Лизавета открыла глаза, глянула на меня и ответила:
— Садись.
— Закусывают? — спросил я, кивая ей на дверь жилища.
— Уж и не говори! — ответила она, вздохнула и снова закрыла глаза.
Долго мы так сидели, — она в дремоте, а я, прислушиваясь к пиршеству за дверями, размышлял, сопоставляя, соображая, теряясь в предположениях и догадках.
Вдруг у меня блеснула счастливая мысль.
Лизавета отличалась как неутомимым трудолюбием и терпением, так и простотою и безыскусственностью.

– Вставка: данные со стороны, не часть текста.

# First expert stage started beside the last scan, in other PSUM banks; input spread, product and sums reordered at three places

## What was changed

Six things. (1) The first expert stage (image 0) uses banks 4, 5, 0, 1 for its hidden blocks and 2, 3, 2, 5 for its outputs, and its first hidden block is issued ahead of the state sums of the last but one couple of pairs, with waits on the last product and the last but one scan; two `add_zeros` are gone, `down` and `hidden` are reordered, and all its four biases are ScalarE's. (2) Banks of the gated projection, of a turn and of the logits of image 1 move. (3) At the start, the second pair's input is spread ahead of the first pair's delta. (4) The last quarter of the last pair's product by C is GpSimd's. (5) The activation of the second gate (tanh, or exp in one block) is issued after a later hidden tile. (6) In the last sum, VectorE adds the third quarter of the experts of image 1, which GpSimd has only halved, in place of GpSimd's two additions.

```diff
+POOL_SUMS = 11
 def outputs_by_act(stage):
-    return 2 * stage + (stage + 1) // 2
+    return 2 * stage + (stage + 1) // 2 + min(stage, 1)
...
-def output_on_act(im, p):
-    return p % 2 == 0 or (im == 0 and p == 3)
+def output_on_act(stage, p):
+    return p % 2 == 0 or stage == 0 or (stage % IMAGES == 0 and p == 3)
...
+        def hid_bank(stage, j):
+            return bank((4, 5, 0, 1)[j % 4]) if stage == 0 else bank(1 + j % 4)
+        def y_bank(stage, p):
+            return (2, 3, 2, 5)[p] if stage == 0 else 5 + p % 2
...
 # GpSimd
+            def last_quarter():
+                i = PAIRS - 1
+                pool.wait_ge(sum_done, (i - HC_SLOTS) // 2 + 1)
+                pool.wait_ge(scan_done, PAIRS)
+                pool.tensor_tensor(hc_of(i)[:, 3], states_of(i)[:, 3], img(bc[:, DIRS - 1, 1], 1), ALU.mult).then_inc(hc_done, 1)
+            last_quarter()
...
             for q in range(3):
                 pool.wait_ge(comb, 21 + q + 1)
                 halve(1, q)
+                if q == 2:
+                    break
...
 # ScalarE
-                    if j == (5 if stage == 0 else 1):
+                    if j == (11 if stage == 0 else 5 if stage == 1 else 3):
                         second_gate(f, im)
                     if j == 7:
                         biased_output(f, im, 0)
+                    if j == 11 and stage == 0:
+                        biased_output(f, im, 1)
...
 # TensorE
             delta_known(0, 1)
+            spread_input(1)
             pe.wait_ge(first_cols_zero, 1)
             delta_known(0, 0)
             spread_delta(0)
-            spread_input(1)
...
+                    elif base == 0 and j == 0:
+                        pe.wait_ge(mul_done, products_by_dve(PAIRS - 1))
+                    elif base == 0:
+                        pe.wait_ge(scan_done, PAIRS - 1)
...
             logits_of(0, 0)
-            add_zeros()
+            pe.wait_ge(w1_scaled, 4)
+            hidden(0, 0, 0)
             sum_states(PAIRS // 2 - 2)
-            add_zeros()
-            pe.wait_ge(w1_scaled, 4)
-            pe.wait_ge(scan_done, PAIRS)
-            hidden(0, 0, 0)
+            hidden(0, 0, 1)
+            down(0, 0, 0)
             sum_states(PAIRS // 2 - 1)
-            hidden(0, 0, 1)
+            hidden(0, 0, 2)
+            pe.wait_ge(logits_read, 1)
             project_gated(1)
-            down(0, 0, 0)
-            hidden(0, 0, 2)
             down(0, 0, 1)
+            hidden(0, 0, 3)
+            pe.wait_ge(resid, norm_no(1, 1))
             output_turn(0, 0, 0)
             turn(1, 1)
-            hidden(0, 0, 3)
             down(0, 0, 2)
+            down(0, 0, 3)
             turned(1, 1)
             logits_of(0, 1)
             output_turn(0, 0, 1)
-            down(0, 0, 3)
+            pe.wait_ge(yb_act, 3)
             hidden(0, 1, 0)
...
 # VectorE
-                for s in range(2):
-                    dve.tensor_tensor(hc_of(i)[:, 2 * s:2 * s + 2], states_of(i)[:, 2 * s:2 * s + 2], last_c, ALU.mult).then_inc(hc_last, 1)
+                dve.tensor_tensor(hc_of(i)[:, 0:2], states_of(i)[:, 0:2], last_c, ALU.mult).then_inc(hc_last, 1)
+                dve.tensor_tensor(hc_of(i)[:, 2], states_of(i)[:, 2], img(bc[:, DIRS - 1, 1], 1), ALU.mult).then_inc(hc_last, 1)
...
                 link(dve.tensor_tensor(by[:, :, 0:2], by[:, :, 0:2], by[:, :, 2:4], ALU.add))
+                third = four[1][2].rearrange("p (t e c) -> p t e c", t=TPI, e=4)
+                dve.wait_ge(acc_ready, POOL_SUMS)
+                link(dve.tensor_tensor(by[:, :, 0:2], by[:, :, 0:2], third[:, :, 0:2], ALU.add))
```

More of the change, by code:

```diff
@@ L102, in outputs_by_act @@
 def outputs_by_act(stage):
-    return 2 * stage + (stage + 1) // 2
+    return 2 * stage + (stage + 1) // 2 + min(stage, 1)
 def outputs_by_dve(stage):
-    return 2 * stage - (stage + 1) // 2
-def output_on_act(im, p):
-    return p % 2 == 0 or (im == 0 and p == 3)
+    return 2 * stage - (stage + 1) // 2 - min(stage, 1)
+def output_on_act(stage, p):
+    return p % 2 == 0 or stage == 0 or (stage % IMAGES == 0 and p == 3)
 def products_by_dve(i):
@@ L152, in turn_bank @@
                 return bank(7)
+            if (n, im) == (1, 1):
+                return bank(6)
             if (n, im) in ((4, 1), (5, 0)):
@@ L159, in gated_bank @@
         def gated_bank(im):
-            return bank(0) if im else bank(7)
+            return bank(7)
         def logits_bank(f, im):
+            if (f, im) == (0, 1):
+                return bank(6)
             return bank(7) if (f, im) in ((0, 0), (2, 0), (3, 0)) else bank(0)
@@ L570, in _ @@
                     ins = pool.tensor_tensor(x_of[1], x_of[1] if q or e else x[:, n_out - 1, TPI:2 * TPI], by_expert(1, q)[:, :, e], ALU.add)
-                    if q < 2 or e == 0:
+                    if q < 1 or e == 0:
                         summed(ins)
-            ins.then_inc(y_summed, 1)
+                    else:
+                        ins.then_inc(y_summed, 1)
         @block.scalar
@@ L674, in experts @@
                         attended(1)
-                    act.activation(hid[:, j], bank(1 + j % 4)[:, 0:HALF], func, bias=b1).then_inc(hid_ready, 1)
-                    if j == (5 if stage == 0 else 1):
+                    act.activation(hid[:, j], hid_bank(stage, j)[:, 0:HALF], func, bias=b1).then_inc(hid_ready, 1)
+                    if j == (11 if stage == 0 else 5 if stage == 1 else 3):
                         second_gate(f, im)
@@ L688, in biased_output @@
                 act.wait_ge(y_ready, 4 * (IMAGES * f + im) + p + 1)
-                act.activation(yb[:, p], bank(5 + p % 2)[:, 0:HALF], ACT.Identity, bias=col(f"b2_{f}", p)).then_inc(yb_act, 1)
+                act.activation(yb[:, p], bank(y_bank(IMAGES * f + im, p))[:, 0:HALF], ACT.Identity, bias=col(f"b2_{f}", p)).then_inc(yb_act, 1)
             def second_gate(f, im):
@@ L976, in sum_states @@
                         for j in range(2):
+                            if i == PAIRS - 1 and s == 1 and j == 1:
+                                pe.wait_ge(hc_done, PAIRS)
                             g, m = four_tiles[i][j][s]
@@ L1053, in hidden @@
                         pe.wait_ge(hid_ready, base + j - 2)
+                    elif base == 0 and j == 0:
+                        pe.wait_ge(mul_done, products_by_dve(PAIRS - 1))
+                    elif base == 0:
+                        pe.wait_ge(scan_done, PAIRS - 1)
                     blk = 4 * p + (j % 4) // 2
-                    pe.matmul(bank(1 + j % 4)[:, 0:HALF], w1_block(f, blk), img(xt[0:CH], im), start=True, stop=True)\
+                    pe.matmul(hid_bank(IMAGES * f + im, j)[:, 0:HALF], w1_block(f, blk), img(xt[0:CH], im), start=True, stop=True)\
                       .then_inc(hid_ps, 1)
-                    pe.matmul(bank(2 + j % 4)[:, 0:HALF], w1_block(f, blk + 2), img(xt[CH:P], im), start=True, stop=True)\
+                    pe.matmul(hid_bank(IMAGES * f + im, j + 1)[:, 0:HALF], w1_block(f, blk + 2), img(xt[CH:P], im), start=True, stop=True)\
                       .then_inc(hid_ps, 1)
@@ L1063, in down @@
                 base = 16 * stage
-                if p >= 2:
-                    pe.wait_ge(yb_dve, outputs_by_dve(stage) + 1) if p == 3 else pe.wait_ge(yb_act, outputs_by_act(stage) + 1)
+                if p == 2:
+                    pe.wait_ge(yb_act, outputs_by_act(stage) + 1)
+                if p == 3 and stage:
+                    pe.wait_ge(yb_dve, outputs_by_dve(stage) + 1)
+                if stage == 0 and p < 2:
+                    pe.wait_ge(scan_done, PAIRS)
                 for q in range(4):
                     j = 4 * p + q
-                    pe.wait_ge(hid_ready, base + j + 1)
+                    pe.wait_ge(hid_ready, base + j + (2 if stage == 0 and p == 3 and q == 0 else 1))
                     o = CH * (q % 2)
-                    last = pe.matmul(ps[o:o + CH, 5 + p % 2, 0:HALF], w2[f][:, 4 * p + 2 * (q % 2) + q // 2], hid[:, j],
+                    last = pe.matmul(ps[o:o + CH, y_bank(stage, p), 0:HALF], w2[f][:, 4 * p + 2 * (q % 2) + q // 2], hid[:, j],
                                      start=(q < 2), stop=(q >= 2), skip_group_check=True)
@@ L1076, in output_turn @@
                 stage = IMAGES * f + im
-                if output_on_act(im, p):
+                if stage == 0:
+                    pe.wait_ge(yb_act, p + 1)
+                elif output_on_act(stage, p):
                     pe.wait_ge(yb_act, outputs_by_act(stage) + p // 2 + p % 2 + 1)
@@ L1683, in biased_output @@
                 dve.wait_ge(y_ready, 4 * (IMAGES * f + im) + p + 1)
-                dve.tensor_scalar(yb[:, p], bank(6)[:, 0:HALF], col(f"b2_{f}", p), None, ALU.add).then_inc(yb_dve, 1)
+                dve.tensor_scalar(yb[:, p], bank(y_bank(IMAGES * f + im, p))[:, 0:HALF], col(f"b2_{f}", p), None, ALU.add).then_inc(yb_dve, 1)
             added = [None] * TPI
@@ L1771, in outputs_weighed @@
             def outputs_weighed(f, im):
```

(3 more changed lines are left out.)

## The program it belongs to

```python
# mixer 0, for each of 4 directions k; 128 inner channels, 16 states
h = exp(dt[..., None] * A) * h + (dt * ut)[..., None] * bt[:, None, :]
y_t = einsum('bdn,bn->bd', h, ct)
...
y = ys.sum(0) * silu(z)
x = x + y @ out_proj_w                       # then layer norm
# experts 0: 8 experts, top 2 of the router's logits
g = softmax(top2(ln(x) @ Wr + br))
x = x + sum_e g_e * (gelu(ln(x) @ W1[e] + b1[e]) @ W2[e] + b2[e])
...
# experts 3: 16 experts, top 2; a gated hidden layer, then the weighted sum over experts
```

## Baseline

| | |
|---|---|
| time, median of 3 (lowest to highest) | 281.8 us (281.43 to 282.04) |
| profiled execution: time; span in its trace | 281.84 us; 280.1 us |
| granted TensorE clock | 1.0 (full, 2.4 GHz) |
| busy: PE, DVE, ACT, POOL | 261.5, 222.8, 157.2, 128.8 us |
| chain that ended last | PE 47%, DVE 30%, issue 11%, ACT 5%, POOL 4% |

Род человеческий она, так сказать, разделяла на две партии. Одна партия называлась у нее наши, люди, а другая партия — хозяева, господа. С последними она была скрытна, осторожна, недоверчива; но зато с первыми обходилась, как с родными братьями. Раздражительности, суровости, чванства у нее и в помине не было. У нее не было даже особого к кому бы то ни было пристрастия, и никому она не оказывала предпочтения. Она одинаково охотно могла беседовать и с испытанными жизнью старцами, и с своими однолетками, и с несмысленными детьми, даже с младенцами. У нее была на деревне крестница, приходившая навещать ее в большие праздники. Эта крестница была столь крошечна, кругла и румяна, что ее прозвали «вишенкой». Она обыкновенно подходила к Лизавете чинно, кланялась ей низко, но вслед за тем вдруг оживлялась и говорила: "Дай гостинца!" И сколь бы Вишенка ни просидела, других у ней речей не было. А между тем Лизавета, снабдив ее гостинцем, пускалась с нею в большие и серьезные рассуждения.
— Вот погоди-ка! — говорила она ей. — Как вырастешь, так ты узнаешь, каково жить в людях. Это ведь только так говорится, что «добрые» хозяева; хоть они и добры, а все они жмут из тебя сок. А уж как лихие… Ну, не приведи бог!
Вишенка ее прерывала:
— Дай гостинца!
Она ей даст и опять пустится рассуждать. "Лизавета мне скажет!" — думаю. И начинаю покашливать и вертеться. Лизавета открывает глаза.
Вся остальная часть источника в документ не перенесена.